Proof that a leaf is in a Merkle tree is composed as follows:
Name | Type |
---|---|
total | int64 |
index | int64 |
leafHash | slice of bytes ([]byte ) |
aunts | Matrix of bytes ([][]byte) |
Which is verified as follows:
func (proof Proof) Verify(rootHash []byte, leaf []byte) bool {
assert(proof.LeafHash, leafHash(leaf)
computedHash := computeHashFromAunts(proof.Index, proof.Total, proof.LeafHash, proof.Aunts)
return computedHash == rootHash
}
func computeHashFromAunts(index, total int, leafHash []byte, innerHashes [][]byte) []byte{
assert(index < total && index >= 0 && total > 0)
if total == 1{
assert(len(proof.Aunts) == 0)
return leafHash
}
assert(len(innerHashes) > 0)
numLeft := getSplitPoint(total) // largest power of 2 less than total
if index < numLeft {
leftHash := computeHashFromAunts(index, numLeft, leafHash, innerHashes[:len(innerHashes)-1])
assert(leftHash != nil)
return innerHash(leftHash, innerHashes[len(innerHashes)-1])
}
rightHash := computeHashFromAunts(index-numLeft, total-numLeft, leafHash, innerHashes[:len(innerHashes)-1])
assert(rightHash != nil)
return innerHash(innerHashes[len(innerHashes)-1], rightHash)
}
The number of aunts is limited to 100 (MaxAunts
) to protect the node against DOS attacks.
This limits the tree size to 2^100 leaves, which should be sufficient for any
conceivable purpose.
Because CometBFT only uses a Simple Merkle Tree, application developers are expect to use their own Merkle tree in their applications.
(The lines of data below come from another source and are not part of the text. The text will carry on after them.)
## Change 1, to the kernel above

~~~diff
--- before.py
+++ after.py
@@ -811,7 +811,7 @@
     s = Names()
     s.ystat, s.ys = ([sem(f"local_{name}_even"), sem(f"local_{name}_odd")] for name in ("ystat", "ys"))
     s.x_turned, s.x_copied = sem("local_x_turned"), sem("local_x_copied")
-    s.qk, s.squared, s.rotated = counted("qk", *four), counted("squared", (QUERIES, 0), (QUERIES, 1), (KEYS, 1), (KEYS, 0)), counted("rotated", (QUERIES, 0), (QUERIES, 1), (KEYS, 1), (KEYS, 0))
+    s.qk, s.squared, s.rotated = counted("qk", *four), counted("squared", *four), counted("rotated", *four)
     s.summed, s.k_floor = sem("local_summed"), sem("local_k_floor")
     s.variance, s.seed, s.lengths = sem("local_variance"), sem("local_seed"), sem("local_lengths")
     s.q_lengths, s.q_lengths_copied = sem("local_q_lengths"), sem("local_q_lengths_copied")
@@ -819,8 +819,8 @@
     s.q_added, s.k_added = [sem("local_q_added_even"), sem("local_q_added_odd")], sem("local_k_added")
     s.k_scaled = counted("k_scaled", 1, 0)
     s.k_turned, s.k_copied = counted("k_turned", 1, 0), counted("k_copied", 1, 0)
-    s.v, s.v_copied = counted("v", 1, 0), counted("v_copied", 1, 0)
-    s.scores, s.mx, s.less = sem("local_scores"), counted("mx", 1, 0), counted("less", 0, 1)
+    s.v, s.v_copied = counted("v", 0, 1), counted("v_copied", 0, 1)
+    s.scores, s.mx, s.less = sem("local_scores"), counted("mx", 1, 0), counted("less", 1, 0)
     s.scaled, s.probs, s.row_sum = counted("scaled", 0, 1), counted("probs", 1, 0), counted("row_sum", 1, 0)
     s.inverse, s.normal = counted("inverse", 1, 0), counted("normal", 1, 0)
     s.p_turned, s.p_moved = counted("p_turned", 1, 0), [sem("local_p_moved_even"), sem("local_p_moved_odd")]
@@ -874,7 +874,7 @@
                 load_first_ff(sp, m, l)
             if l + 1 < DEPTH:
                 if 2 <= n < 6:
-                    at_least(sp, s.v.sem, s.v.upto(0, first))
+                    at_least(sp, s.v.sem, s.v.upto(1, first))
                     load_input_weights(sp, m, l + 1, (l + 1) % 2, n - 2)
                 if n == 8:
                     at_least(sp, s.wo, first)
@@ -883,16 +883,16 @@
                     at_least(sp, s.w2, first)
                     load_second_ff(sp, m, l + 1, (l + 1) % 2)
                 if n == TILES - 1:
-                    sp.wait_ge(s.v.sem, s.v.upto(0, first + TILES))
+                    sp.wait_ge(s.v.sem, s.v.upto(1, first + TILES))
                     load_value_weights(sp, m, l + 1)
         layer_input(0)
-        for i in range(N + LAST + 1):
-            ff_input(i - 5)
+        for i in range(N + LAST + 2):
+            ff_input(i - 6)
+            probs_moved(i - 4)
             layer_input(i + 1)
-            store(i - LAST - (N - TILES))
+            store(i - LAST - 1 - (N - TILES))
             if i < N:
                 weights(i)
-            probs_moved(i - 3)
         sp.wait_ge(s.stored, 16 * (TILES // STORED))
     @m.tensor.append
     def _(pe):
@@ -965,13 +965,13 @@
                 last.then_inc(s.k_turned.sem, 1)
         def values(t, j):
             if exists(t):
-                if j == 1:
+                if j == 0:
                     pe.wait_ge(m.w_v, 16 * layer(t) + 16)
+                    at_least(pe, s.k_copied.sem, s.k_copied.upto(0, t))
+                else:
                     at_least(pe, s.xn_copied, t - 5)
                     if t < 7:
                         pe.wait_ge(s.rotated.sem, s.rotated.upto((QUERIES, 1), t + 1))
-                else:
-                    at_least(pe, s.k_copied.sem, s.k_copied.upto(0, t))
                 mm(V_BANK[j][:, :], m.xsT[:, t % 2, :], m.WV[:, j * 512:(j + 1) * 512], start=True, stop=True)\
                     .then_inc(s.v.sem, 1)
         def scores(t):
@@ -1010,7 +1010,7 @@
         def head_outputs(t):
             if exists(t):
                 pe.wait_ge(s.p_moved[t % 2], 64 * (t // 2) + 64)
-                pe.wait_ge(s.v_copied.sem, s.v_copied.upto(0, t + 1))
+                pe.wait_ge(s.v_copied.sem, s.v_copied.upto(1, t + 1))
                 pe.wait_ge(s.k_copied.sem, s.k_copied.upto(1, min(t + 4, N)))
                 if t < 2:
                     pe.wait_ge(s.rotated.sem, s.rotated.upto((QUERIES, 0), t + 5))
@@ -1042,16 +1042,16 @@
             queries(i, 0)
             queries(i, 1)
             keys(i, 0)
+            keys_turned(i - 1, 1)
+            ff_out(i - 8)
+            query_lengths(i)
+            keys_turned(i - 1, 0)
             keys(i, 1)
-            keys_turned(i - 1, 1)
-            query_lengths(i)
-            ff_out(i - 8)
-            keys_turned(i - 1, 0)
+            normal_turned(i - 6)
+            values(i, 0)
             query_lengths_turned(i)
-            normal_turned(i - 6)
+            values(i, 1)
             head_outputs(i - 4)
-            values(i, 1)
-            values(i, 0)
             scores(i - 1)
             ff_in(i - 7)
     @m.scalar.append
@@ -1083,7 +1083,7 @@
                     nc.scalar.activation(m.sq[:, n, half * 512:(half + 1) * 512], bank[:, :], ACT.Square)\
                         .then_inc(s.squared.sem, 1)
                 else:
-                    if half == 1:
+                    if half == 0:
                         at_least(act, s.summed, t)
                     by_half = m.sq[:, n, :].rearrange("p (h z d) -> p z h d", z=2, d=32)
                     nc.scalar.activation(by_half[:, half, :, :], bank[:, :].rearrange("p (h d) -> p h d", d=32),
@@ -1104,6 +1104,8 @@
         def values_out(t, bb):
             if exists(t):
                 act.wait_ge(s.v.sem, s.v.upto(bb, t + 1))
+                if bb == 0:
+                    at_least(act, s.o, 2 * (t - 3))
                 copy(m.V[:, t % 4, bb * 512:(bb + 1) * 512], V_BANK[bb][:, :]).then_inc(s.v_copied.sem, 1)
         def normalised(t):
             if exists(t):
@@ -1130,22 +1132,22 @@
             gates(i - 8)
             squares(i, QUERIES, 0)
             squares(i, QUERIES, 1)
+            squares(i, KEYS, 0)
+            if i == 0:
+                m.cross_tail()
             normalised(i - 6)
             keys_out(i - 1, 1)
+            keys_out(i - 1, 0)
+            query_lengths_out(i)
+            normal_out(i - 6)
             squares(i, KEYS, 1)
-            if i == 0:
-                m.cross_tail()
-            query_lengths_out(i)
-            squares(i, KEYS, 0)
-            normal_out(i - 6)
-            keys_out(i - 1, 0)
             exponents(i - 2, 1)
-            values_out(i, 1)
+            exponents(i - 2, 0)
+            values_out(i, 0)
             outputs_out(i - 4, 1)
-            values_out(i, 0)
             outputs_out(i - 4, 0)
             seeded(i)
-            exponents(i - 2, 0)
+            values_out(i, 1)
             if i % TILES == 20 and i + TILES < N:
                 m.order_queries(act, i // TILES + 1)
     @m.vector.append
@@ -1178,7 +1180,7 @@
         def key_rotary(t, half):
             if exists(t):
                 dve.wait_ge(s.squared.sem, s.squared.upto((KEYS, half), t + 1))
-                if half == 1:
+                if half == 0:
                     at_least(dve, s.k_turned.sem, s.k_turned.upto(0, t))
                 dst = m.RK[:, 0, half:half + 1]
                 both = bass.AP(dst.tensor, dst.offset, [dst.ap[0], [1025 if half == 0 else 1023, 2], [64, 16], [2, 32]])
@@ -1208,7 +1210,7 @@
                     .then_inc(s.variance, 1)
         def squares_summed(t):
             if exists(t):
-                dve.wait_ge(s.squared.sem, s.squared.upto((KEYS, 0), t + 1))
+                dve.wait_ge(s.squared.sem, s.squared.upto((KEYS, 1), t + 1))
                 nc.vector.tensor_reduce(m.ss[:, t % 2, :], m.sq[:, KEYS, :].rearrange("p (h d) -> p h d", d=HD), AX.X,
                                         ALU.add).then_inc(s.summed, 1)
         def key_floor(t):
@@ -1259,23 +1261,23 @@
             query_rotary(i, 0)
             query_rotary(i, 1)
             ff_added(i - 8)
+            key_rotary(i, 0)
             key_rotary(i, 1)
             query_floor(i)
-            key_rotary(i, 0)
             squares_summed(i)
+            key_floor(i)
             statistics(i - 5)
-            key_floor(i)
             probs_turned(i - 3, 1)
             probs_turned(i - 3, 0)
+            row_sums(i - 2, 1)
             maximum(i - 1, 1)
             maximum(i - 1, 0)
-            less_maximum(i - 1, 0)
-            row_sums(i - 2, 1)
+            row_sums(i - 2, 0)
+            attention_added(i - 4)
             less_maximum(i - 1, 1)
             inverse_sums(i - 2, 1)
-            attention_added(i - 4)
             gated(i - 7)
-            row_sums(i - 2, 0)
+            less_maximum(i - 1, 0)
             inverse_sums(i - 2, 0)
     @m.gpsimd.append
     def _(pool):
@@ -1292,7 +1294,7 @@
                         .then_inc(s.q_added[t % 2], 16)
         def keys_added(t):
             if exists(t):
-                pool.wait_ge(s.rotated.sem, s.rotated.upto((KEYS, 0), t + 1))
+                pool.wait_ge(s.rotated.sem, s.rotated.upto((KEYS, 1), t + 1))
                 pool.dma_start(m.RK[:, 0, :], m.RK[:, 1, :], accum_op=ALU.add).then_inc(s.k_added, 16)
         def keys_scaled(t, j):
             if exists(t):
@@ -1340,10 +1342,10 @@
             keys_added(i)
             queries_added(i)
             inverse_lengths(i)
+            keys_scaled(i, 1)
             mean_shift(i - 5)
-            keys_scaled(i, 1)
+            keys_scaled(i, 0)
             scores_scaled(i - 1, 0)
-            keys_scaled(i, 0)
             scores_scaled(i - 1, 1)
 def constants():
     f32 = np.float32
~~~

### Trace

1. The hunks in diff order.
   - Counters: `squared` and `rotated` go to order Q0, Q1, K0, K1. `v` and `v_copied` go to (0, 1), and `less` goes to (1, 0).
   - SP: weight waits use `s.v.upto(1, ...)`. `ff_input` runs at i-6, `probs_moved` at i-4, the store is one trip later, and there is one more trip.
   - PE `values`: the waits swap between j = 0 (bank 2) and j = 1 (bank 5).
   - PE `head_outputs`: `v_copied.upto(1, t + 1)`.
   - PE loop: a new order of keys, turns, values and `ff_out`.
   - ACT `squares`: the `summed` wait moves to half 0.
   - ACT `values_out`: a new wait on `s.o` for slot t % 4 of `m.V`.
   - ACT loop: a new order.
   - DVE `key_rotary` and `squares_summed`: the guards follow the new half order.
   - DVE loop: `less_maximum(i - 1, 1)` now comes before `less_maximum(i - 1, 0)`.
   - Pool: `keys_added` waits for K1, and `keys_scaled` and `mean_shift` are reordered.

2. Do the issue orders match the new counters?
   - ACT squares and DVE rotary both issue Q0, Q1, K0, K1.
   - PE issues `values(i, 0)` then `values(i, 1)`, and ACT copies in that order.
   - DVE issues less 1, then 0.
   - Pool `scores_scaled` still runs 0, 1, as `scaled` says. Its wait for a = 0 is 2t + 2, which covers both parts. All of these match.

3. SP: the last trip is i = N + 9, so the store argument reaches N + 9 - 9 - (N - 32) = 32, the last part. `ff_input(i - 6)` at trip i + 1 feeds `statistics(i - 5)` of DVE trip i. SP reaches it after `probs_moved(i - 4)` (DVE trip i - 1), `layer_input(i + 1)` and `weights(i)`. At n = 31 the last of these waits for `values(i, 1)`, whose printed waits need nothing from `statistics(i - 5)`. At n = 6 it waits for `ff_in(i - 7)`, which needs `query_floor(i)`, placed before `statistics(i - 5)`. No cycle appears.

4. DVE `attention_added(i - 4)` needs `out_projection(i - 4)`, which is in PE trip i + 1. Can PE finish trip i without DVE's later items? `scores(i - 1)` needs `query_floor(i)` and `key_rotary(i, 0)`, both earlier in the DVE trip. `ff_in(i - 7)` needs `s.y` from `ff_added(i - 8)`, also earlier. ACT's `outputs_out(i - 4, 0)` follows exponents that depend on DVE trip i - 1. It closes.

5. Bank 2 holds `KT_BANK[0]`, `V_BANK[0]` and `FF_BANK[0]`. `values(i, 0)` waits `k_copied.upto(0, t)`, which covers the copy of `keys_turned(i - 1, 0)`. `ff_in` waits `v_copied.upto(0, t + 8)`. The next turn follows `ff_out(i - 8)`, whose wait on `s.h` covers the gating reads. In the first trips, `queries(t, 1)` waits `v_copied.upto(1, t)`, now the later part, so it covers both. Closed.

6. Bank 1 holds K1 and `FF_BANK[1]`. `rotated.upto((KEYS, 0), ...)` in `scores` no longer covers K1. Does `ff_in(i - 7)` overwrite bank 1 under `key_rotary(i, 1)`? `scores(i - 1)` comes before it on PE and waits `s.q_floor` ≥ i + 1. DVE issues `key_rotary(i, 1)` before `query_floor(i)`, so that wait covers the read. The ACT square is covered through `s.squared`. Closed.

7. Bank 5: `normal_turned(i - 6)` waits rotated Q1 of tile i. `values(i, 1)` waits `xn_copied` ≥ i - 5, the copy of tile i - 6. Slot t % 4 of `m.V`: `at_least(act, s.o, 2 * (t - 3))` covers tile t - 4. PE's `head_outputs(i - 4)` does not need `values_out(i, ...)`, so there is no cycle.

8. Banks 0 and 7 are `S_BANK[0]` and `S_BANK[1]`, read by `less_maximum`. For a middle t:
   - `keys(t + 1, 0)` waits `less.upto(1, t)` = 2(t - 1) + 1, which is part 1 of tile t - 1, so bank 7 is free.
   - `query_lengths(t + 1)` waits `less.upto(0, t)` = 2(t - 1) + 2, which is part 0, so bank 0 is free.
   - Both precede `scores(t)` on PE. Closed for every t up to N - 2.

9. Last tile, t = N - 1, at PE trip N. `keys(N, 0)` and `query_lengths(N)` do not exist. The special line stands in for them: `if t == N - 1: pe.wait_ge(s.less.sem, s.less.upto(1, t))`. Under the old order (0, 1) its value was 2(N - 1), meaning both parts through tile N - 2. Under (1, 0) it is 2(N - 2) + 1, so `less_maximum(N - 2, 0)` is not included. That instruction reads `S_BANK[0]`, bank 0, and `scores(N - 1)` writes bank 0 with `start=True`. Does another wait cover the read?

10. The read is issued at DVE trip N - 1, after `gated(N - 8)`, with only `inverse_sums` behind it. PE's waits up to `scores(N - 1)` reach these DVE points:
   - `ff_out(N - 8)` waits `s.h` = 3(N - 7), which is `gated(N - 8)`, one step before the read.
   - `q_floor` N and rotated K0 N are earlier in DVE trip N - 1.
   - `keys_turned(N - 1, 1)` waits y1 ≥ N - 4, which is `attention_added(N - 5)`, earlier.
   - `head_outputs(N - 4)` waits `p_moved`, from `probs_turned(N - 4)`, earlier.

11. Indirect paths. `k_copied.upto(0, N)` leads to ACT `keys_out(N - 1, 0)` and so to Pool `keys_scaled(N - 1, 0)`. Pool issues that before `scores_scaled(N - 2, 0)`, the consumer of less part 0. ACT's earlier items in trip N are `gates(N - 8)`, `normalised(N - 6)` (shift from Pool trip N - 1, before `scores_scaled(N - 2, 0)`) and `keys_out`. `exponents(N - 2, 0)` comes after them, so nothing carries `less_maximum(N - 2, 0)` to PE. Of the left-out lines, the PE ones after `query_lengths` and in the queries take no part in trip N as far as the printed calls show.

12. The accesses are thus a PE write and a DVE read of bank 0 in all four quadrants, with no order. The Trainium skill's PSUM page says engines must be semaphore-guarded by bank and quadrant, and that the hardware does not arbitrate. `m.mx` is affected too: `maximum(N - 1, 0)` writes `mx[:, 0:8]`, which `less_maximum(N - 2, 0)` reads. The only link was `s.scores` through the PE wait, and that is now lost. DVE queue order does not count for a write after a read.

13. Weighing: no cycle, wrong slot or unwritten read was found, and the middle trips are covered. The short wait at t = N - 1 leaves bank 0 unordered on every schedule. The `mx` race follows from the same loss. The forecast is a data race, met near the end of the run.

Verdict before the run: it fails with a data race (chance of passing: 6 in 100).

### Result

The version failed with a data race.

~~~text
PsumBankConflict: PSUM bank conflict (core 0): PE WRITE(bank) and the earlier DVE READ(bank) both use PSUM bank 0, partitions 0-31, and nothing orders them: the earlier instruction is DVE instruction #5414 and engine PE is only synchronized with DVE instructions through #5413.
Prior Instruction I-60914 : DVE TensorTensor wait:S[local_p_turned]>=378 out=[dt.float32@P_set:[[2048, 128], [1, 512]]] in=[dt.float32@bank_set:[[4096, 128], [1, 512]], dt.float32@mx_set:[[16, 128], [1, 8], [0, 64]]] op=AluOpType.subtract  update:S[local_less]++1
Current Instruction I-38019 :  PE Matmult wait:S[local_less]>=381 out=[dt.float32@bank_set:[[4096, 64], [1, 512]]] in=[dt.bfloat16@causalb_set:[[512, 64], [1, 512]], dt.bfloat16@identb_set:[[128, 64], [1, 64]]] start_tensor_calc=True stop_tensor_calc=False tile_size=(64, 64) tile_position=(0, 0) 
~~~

For example, the IAVL+ Tree - an immutable self-balancing binary tree for persisting application state is used by the Cosmos SDK
CometBFT has its own JSON encoding in order to keep backwards compatibility with the previous RPC layer.
Registered types are encoded as:
{
"type": "<type name>",
"value": <JSON>
}
For instance, an ED25519 PubKey would look like:
{
"type": "tendermint/PubKeyEd25519",
"value": "uZ4h63OFWuQ36ZZ4Bd6NF+/w9fWUwrOncrQsackrsTk="
}
Where the "value"
is the base64 encoding of the raw pubkey bytes, and the
"type"
is the type name for Ed25519 pubkeys.
Signed messages (eg. votes, proposals) in the consensus are encoded using protobuf.
When signing, the elements of a message are re-ordered so the fixed-length fields
are first, making it easy to quickly check the type, height, and round.
The ChainID
is also appended to the end.
We call this encoding the SignBytes. For instance, SignBytes for a vote is the protobuf encoding of the following struct:
message CanonicalVote {
SignedMsgType type = 1;
sfixed64 height = 2; // canonicalization requires fixed size encoding here
sfixed64 round = 3; // canonicalization requires fixed size encoding here
CanonicalBlockID block_id = 4;
google.protobuf.Timestamp timestamp = 5;
string chain_id = 6;
}
The field ordering and the fixed sized encoding for the first three fields is optimized to ease parsing of SignBytes in HSMs. It creates fixed offsets for relevant fields that need to be read in this context.
Note: All canonical messages are length prefixed.
For more details, see the signing spec. Also, see the motivating discussion in #1622.